Pestkovskii, Stanislav
Pestkovskii, Stanislav Stanislavovich
(in Polish, Stanisław Pestkowski). Born Dec. 3, 1882, in the village of Kiełczygłów, Kalisz Province, in what is now the Polish People’s Republic; died Nov. 15, 1937. Participant in the revolutionary movement in Russia. Member of the Communist Party from 1902. Son of a member of the dvorianstvo (nobility or gentry).
Pestkovskii joined the Union of Socialist Youth in 1901. In 1902 he became a member of the Social Democracy of the Kingdom of Poland and Lithuania; he served on the party’s committees in Łódź, Częstochowa, Warsaw, and Dąbrowa and was a member of its chief board in 1905 and 1906. In 1906 he was arrested and sentenced to hard labor. Exiled to Irkutsk Province in 1911, he escaped in 1913 and emigrated abroad. From 1914 to 1917 he was a member of the London Bolshevik Section and the British Socialist Party. In June 1917 he joined the Bolshevik faction of the Petrograd Council of Trade Unions, later working in the secretariat of the Central Committee of the RSDLP(B) and attending the Sixth Congress of the RSDLP(B).

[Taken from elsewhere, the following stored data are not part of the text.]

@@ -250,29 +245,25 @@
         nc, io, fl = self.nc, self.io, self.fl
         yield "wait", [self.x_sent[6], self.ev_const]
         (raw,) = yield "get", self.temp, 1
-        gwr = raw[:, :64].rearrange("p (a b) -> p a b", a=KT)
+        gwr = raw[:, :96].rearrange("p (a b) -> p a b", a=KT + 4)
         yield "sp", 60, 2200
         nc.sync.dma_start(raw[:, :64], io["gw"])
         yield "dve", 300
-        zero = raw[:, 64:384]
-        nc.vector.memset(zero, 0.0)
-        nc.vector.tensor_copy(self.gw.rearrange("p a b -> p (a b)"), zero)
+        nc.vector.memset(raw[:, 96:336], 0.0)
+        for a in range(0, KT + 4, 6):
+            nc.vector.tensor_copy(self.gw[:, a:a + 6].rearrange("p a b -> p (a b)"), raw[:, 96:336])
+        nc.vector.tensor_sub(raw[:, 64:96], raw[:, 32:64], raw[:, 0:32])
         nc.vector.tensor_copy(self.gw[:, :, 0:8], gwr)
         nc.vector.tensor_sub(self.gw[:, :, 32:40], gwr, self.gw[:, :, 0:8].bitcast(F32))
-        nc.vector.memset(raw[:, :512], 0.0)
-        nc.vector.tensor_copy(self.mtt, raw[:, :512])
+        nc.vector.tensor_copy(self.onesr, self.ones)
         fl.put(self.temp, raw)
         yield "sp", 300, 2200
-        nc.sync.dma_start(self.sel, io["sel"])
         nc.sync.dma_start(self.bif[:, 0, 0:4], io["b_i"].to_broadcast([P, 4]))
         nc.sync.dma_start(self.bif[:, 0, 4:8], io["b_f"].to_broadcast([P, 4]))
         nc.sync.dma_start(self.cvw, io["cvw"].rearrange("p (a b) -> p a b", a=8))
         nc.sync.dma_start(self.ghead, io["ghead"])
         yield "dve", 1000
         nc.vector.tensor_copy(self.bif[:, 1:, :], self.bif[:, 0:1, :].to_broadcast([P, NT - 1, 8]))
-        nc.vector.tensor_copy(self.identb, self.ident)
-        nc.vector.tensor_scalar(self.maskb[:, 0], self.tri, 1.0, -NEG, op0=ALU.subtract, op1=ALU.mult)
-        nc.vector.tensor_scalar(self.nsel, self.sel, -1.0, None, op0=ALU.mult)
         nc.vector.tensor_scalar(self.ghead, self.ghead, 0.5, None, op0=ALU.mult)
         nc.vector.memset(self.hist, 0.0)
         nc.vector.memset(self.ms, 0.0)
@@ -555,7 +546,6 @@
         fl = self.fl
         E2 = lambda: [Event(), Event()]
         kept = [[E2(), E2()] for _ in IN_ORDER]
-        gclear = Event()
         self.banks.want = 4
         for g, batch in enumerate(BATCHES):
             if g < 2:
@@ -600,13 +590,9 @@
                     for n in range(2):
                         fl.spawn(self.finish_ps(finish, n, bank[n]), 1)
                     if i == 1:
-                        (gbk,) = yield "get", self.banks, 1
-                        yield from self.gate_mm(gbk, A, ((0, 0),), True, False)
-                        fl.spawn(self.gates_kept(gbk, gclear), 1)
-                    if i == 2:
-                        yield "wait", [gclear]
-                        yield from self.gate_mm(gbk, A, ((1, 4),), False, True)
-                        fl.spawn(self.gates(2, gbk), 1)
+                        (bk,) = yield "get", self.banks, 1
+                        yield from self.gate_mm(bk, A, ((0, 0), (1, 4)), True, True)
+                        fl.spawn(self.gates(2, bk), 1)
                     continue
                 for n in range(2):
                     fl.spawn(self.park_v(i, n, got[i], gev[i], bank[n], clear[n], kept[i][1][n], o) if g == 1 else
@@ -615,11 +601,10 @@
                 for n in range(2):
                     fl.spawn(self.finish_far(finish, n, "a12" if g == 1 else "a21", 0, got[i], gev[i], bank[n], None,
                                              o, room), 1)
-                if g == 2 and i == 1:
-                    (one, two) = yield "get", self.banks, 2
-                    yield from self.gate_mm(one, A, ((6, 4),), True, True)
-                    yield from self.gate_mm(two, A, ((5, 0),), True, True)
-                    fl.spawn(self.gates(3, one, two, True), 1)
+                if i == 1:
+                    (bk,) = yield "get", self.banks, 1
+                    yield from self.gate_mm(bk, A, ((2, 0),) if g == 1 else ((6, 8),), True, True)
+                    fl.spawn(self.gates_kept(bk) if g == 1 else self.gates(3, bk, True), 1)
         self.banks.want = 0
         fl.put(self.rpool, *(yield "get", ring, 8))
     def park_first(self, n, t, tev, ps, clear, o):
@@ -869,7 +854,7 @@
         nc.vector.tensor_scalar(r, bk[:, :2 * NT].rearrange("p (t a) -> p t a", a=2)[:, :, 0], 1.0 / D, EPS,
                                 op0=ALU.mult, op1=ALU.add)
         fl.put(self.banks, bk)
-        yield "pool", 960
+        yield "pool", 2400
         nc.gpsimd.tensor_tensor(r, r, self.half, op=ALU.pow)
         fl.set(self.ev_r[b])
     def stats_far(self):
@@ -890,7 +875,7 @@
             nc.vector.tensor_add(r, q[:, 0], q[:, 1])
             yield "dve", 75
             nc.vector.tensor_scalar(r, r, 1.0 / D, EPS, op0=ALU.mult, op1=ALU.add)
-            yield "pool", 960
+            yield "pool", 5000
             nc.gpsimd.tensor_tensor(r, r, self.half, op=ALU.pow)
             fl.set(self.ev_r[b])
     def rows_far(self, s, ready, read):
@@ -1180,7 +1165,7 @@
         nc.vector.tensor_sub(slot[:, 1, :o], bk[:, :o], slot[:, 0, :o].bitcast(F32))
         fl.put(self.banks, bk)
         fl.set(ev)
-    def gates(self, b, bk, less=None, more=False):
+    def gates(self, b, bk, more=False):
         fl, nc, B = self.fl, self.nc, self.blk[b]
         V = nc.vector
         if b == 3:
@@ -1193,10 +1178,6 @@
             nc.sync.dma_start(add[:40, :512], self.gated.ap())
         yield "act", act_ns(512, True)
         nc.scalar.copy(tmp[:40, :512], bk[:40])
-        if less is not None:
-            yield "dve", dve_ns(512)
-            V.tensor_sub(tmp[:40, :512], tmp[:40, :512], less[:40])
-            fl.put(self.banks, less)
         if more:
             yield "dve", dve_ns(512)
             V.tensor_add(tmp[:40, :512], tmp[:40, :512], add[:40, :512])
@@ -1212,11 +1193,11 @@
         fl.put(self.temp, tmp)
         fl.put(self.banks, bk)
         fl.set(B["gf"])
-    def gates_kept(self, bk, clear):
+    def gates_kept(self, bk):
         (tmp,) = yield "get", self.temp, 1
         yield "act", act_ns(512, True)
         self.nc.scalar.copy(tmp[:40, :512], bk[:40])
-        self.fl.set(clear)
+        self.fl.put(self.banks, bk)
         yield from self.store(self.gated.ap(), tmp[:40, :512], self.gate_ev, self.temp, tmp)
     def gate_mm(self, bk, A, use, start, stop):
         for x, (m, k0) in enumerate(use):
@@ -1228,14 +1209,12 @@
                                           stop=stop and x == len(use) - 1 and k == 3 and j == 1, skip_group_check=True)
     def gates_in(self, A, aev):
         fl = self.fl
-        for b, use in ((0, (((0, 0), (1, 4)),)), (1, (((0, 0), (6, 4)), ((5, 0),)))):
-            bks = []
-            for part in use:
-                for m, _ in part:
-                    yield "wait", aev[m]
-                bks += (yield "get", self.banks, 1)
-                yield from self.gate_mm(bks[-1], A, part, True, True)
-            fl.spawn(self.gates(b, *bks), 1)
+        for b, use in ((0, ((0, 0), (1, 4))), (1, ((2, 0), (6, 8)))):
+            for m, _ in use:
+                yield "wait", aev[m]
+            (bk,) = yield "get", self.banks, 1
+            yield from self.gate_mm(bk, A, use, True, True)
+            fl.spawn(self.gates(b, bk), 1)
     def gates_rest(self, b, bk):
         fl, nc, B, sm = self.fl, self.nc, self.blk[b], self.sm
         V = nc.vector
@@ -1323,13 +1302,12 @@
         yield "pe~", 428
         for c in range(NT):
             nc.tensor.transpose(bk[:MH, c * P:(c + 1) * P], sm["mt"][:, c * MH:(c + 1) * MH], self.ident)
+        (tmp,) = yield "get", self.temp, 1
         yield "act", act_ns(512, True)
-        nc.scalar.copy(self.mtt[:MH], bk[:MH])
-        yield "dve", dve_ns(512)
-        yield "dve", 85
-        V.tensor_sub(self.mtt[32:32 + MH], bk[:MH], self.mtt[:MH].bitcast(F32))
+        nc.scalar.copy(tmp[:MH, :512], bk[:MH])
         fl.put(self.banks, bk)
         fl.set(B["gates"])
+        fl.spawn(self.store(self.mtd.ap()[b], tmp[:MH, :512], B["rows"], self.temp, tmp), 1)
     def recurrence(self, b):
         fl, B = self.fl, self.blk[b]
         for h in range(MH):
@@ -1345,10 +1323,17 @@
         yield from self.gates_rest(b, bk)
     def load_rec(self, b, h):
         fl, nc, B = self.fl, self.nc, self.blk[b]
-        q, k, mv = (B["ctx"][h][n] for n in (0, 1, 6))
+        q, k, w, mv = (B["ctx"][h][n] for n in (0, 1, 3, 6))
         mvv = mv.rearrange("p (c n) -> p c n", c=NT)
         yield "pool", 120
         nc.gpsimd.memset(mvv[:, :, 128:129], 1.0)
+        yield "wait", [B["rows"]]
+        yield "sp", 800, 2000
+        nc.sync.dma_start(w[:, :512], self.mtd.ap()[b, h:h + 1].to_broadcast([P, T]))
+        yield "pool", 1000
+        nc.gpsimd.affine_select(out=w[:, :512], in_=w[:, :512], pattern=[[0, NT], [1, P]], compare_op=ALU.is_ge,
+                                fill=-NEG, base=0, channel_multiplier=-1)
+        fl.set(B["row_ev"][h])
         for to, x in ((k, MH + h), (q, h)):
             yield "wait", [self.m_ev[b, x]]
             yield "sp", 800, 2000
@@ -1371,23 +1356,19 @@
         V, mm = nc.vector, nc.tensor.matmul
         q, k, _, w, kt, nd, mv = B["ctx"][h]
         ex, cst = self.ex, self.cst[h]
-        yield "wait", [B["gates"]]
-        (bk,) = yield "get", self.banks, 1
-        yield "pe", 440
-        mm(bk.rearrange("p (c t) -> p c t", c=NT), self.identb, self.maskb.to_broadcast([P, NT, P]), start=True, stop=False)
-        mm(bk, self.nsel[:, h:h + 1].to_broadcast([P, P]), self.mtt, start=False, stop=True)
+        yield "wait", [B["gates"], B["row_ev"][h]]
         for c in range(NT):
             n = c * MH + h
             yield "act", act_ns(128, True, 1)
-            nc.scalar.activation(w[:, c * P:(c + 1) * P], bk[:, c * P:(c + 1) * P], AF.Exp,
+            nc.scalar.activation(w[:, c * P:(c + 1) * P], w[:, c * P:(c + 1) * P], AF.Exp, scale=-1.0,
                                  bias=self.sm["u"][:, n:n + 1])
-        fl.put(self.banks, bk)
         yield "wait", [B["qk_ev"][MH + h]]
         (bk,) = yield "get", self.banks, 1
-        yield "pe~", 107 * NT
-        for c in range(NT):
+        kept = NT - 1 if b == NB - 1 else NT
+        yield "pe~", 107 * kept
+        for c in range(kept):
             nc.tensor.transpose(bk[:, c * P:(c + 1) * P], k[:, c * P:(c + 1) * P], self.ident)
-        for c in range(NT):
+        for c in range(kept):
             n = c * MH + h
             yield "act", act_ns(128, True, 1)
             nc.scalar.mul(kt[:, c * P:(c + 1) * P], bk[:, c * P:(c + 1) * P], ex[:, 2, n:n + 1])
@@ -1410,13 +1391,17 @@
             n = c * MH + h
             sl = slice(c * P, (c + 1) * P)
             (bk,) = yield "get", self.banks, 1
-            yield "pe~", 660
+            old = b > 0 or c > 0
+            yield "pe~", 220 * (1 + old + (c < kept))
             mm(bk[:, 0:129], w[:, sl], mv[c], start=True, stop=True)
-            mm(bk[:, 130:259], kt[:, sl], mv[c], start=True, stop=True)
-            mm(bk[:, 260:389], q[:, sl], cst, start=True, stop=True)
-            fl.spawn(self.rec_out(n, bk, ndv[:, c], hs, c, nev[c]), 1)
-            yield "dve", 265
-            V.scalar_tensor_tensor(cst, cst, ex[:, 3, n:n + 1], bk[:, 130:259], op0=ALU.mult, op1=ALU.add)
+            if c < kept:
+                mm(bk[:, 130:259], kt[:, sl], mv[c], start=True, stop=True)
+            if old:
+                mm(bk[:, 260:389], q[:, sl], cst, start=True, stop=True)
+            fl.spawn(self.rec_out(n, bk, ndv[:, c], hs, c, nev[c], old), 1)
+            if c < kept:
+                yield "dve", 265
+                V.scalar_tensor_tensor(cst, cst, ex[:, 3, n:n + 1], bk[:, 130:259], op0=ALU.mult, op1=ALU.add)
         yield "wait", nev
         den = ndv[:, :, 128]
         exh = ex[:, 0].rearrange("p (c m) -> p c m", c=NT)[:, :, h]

During the October Days of 1917, Pestkovskii was commissar of the central telegraph office in Petrograd. From 1917 to 1919 he was a member of the board of the People’s Commissariat of Nationalities and a deputy people’s commissar. He was deputy of the Council of People’s Commissars on the Western Front for the Creation of the Lithuanian-Byelorussian Republic. In 1919 and 1920 he was chairman of the Kirghiz Revolutionary Committee and a member of the oblast bureau of the RCP(B) of Kirghiz Krai. In 1920 and 1921 he headed the political administration of the Western Front. He became involved in party work in 1922. From 1924 to 1926 he was ambassador plenipotentiary of the USSR in Mexico. In 1926 he became deputy chairman of the Central Committee of the International Organization for Aid to Revolutionaries. He also served as secretary of the Central Committee, subsequently becoming a member of the Comintern and engaging in scholarly work. He was a delegate to the Eighth and Ninth Party Congresses.